Financial participation of communities and citizens

Best practices of how financial participation of communities and citizens has been effectively implemented and improved social acceptance can be found in the respective best practice case studies covering community wind farms in Schleswig-Holstein, in Germany and the renewable energy cooperative Som Energia, in Spain.

Community wind park and energy associations in Schleswig-Holstein

The best practice case covers three different community wind farms in the districts of Northern Friesland and Dithmarschen which have been initiated by local farmers, landowners and other stakeholders. A key rationale was to avoid the involvement of external investors, to keep added value in the region and to ensure benefits for the entire community.
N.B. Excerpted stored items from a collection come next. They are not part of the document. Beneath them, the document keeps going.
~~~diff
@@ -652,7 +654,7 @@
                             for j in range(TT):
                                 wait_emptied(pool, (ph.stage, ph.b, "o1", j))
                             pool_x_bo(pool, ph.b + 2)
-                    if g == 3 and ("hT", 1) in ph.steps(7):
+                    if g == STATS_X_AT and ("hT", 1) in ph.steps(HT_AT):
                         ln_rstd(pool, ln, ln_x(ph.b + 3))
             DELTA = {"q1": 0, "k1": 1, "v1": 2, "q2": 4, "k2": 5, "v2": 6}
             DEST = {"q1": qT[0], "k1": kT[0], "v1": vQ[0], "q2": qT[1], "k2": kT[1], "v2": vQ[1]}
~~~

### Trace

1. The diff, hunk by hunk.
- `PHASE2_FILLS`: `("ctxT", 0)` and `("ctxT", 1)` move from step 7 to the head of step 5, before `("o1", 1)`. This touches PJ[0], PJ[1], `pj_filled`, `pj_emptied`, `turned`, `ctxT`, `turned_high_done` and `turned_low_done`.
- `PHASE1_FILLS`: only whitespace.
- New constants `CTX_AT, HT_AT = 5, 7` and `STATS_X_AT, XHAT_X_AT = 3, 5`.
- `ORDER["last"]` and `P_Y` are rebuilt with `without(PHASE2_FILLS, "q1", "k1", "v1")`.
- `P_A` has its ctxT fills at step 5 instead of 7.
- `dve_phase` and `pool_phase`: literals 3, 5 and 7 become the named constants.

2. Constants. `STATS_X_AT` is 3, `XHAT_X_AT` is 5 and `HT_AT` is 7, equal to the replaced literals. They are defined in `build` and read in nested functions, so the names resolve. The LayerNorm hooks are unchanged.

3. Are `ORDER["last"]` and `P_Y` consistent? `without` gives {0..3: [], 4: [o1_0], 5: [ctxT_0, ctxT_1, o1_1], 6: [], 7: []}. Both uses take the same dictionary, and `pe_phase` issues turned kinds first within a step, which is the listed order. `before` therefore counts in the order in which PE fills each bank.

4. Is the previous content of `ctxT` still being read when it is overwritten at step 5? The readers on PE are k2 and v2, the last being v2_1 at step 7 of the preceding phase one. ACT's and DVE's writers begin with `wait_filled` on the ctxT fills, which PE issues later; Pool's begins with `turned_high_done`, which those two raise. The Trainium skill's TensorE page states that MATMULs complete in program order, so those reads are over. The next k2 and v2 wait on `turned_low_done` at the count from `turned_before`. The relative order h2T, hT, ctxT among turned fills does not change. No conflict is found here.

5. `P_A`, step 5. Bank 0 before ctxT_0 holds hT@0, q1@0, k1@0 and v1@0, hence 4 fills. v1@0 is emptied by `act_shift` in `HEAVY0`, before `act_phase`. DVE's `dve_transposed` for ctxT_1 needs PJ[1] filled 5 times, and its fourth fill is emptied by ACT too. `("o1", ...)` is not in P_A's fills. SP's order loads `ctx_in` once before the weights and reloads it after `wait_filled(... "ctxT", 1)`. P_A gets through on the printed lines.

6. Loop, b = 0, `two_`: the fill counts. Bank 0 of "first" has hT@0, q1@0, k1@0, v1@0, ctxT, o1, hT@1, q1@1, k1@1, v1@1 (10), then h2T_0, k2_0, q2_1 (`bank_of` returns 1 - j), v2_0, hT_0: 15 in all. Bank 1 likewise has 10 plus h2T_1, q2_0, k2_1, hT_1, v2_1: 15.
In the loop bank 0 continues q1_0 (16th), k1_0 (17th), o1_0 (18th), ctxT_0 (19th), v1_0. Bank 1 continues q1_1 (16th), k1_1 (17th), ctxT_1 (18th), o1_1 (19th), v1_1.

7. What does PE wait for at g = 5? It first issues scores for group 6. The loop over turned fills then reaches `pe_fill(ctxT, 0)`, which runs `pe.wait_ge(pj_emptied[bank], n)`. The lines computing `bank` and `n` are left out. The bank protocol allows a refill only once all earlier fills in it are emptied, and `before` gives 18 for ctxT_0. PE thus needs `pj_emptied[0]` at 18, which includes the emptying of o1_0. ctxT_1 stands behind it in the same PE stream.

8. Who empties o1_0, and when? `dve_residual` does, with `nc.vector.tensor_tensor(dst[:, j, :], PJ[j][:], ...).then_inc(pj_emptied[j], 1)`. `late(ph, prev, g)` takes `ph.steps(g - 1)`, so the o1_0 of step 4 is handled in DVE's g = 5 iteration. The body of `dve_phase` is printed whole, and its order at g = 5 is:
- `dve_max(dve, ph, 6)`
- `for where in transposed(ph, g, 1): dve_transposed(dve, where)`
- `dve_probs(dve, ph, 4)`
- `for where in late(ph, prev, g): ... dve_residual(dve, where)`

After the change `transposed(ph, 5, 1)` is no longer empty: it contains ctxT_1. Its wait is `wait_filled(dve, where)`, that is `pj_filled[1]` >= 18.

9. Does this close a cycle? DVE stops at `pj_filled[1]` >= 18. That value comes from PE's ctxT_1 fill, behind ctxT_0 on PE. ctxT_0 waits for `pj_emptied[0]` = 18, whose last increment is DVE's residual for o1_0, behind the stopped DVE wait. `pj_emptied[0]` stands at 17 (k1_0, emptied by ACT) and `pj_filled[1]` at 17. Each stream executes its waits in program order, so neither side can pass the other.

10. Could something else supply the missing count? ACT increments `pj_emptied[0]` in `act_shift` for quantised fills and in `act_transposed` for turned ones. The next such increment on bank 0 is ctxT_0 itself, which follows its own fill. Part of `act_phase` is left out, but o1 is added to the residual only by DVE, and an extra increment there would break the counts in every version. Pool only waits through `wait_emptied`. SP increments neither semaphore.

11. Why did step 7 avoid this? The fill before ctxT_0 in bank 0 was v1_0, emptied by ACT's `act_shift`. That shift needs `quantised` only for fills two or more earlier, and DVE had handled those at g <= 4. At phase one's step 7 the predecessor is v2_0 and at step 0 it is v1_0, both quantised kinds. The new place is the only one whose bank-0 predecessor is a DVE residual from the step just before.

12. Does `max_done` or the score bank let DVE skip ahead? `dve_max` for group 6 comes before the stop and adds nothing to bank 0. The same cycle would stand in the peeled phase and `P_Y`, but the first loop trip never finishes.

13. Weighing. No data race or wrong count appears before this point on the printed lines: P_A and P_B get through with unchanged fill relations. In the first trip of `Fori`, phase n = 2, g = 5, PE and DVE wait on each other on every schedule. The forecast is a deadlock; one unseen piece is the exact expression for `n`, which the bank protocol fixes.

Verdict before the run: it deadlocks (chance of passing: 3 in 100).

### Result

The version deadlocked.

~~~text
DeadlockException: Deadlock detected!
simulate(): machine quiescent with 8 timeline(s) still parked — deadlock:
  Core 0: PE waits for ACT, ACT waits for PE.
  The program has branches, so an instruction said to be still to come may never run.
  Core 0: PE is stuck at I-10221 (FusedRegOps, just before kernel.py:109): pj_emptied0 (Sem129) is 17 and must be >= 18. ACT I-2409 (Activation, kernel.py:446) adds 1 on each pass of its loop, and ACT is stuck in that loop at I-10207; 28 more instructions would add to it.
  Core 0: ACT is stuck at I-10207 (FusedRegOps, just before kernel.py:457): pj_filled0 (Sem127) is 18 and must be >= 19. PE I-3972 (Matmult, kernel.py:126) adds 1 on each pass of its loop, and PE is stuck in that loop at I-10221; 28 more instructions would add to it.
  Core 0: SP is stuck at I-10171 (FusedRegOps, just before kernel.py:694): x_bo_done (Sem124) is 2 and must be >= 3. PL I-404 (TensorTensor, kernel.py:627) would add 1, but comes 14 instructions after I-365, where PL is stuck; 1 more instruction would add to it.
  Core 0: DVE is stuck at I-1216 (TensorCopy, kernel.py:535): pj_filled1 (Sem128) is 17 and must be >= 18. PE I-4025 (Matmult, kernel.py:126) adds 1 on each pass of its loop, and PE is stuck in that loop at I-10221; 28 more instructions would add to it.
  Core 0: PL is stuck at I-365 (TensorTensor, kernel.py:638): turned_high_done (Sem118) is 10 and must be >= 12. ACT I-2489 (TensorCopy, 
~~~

The three cases cover elements of both active and passive financial participation of communities and citizens. Active financial participation allallows citizens to buy shares and participate directly as partners, together with the municipalities. Passive financial participation of citizens took place at different levels: on the individual level, conflicts among the landowners was achieved by developing land lease pooling model. This allowed even those landowners to benefit from the land lease payments, whose land was not directly used as a site for the turbines. On the community level, the operators provided for additional compensation payments to the municipality. In Neuenkirchen, for example, the mayor and the managers of the wind farm agreed that 1% of the company’s annual remuneration for the produced electricity would go to a no-profit civic association. These mechanisms ensure that even those members of the community would benefit, who did not participate actively as shareholders. Furthermore, the entire community benefited from trade tax revenues, but also the income/profits coming out of the project. The operators of the analysed community wind farms also pursue local contracting and hence contribute to strengthen local employment.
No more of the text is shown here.